Data for the task START
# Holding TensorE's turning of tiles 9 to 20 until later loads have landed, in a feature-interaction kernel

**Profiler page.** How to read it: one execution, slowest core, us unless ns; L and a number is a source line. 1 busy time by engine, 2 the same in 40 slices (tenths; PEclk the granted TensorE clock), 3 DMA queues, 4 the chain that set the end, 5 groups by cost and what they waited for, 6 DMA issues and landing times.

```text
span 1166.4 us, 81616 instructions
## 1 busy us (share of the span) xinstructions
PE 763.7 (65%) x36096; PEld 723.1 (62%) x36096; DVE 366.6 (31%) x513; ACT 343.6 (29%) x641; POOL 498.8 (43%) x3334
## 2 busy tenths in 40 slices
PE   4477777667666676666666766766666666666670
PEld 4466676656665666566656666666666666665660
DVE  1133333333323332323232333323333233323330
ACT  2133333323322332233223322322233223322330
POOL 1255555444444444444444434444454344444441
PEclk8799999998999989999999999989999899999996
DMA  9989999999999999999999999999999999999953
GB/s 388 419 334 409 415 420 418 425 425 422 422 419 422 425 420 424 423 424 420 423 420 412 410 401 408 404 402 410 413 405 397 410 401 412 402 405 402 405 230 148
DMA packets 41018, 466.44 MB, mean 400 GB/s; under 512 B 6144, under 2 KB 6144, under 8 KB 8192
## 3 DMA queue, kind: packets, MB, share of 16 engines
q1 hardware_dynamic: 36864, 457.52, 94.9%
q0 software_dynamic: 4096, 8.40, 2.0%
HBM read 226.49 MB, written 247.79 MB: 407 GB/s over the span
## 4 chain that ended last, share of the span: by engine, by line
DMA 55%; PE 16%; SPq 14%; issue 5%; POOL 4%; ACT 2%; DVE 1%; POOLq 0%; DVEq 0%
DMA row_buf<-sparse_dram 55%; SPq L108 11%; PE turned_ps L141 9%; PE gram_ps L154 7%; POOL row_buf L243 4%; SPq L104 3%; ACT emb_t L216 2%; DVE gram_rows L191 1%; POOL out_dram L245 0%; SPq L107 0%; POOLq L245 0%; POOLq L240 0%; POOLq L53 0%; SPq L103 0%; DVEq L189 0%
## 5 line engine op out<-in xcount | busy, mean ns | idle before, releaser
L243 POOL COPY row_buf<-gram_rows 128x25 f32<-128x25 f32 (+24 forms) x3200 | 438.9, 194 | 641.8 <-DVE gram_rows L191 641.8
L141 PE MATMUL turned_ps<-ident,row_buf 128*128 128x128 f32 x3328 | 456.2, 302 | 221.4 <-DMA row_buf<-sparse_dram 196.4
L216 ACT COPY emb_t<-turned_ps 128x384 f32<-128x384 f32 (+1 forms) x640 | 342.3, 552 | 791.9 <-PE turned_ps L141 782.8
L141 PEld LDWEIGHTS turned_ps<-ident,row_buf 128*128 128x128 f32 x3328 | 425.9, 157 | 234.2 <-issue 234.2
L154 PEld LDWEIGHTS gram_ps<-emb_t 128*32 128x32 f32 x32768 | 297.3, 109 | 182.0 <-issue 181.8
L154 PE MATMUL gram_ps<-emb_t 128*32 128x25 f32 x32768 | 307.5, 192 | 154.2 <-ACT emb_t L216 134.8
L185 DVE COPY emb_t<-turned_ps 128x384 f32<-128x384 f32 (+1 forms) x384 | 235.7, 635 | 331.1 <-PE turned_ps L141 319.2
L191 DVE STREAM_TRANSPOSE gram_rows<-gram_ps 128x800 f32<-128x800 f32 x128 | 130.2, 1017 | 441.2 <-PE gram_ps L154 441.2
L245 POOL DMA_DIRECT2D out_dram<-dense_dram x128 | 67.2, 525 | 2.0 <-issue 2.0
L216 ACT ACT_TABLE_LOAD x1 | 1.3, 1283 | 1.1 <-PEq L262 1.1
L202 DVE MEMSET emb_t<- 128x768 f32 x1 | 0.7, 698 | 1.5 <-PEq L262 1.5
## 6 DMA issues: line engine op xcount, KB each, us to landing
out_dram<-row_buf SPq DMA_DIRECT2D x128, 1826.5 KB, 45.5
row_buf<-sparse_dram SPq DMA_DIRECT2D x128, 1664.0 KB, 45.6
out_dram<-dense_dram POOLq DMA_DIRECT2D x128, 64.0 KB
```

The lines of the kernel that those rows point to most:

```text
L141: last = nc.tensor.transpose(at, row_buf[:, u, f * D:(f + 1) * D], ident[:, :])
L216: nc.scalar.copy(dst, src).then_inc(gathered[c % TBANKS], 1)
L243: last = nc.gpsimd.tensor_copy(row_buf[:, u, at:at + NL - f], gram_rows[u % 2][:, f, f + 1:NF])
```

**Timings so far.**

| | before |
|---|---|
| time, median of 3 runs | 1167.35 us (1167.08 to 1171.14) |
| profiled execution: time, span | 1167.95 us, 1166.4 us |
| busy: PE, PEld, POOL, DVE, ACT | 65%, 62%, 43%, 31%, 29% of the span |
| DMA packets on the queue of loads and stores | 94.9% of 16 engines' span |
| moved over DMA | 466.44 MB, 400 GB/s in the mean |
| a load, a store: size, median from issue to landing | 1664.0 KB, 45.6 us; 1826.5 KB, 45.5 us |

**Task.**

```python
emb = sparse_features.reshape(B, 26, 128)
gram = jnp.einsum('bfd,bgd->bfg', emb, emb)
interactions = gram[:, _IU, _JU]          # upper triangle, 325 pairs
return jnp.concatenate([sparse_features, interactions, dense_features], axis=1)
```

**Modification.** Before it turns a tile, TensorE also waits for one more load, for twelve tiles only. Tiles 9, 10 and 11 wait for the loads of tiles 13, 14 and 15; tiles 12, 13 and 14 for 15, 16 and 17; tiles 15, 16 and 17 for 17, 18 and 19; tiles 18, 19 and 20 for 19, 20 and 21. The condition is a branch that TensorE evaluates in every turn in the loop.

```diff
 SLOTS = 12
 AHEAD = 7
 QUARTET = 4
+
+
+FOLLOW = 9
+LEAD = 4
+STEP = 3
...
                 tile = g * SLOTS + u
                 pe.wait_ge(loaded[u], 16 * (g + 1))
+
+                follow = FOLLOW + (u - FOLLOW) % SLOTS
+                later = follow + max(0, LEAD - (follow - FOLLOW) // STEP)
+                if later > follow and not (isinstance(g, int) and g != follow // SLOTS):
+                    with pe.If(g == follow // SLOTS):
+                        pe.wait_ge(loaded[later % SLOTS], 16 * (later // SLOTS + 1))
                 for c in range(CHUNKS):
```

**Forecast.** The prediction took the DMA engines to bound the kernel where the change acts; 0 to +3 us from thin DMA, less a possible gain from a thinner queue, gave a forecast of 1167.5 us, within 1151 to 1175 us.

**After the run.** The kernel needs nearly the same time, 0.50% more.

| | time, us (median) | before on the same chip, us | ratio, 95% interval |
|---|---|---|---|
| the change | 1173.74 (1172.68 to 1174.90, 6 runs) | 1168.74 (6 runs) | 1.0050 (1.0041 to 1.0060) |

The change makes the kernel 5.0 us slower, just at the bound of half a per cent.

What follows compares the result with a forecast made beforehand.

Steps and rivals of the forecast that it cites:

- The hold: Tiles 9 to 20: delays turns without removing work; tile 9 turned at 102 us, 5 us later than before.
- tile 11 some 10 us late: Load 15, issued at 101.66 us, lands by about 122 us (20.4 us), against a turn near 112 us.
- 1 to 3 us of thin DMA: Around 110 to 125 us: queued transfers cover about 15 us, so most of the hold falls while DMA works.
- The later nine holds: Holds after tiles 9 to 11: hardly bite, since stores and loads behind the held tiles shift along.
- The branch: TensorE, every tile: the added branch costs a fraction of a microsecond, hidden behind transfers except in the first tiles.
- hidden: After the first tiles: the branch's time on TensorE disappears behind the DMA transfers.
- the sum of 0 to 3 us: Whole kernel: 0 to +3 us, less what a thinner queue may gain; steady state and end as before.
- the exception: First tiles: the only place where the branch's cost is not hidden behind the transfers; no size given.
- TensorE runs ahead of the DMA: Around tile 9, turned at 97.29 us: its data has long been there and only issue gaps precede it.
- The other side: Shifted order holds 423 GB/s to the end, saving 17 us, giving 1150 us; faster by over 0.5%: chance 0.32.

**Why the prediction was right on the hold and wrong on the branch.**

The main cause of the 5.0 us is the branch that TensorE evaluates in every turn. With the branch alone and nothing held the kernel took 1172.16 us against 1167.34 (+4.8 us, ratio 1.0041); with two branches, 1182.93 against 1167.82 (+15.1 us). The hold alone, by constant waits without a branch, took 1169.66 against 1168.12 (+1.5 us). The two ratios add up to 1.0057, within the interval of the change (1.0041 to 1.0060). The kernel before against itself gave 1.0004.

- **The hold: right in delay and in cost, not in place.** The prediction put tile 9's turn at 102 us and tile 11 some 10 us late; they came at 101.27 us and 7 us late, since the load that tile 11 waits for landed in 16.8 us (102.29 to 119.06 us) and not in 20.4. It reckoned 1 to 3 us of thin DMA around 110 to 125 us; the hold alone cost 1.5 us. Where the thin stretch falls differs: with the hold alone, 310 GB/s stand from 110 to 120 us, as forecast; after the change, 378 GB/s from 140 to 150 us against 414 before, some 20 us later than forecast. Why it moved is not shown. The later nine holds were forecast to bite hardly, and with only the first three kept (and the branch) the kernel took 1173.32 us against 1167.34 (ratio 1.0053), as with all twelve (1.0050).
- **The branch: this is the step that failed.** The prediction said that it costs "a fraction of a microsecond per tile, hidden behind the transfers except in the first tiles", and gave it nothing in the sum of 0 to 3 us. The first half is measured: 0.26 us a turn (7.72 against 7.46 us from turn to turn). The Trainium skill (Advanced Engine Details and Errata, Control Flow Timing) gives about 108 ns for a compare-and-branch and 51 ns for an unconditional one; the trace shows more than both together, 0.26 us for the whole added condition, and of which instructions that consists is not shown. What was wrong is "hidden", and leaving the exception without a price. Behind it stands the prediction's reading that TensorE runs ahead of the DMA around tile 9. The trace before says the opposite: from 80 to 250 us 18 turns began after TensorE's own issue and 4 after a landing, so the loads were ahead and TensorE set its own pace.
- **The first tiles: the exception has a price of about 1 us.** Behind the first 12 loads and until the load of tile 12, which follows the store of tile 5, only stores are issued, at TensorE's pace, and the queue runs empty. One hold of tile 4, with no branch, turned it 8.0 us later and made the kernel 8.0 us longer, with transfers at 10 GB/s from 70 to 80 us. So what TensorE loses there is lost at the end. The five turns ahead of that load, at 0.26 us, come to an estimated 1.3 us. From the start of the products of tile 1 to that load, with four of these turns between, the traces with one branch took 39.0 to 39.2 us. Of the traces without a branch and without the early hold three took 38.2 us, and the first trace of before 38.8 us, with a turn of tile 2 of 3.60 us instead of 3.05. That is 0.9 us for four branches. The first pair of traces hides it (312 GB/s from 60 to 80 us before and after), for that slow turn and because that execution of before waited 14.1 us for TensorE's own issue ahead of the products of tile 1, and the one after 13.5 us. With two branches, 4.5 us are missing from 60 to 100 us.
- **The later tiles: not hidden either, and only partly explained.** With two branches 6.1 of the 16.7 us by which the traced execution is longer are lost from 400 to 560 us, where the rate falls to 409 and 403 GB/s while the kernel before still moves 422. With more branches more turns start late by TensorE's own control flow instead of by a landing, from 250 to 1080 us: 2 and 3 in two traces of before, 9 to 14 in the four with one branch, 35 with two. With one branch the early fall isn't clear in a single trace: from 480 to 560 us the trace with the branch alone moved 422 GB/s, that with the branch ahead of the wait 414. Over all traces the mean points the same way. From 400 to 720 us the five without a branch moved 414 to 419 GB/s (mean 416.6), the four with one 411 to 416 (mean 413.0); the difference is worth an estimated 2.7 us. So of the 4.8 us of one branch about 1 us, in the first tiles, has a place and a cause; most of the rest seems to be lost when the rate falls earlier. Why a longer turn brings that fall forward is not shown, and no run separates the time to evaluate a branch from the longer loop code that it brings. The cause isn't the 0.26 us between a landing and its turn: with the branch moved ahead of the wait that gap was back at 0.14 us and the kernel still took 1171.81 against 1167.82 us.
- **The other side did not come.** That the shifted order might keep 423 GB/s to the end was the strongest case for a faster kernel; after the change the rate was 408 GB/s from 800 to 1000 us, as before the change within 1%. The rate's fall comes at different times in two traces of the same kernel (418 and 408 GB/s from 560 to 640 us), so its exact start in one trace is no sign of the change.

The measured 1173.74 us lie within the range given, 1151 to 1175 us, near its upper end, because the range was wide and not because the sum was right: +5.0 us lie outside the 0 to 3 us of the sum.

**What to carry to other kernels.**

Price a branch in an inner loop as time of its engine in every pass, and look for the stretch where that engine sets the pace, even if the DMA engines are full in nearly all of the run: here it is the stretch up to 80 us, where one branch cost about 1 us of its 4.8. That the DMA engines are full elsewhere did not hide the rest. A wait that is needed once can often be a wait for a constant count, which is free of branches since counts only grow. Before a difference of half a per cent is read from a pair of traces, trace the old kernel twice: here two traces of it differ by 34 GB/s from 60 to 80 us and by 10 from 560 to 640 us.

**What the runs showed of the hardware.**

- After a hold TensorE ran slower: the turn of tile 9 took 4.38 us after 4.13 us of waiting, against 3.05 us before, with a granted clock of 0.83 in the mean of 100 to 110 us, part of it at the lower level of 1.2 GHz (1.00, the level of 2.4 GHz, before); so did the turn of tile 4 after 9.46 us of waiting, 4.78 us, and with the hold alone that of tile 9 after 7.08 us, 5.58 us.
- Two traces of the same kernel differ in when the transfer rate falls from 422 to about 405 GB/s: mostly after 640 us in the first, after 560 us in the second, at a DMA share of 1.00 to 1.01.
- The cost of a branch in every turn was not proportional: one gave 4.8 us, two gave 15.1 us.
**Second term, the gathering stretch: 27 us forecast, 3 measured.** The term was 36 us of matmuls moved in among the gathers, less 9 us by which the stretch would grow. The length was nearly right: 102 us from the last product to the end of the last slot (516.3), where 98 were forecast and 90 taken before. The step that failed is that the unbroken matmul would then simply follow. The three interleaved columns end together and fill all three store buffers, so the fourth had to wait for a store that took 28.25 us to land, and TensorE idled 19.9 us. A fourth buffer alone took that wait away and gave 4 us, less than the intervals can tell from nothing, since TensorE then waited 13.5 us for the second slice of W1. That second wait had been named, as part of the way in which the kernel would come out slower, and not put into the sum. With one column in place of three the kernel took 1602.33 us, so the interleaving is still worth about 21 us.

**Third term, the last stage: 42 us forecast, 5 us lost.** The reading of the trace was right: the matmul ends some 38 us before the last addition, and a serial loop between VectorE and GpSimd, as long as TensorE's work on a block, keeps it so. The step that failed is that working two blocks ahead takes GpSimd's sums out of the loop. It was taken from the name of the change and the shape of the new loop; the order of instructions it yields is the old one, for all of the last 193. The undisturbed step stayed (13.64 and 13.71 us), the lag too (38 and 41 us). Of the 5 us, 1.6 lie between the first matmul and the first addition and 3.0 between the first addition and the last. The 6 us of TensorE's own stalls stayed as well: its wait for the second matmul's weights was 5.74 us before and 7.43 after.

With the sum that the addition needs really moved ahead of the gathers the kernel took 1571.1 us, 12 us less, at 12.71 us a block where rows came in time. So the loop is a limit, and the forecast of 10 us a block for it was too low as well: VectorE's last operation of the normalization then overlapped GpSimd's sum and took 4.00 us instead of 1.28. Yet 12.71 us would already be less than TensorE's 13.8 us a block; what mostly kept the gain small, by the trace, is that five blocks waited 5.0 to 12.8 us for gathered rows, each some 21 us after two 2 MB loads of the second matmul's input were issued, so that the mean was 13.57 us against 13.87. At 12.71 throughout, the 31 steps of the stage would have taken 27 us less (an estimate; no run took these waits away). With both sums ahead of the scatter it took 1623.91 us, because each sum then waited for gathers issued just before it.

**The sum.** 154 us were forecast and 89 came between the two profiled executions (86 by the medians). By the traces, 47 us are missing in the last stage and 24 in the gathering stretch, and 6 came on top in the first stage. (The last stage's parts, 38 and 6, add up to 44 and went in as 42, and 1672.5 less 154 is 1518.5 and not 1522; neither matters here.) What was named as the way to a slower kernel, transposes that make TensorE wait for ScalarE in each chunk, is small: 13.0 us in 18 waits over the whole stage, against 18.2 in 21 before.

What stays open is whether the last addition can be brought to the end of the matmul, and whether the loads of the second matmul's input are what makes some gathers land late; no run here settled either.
Data for the task END
**How to complete this task:**
Whenever "thinner" shows up in a line of the listing, copy that whole line.

**Solution:**
**Forecast.** The prediction took the DMA engines to bound the kernel where the change acts; 0 to +3 us from thin DMA, less a possible gain from a thinner queue, gave a forecast of 1167.5 us, within 1151 to 1175 us.
- the sum of 0 to 3 us: Whole kernel: 0 to +3 us, less what a thinner queue may gain; steady state and end as before.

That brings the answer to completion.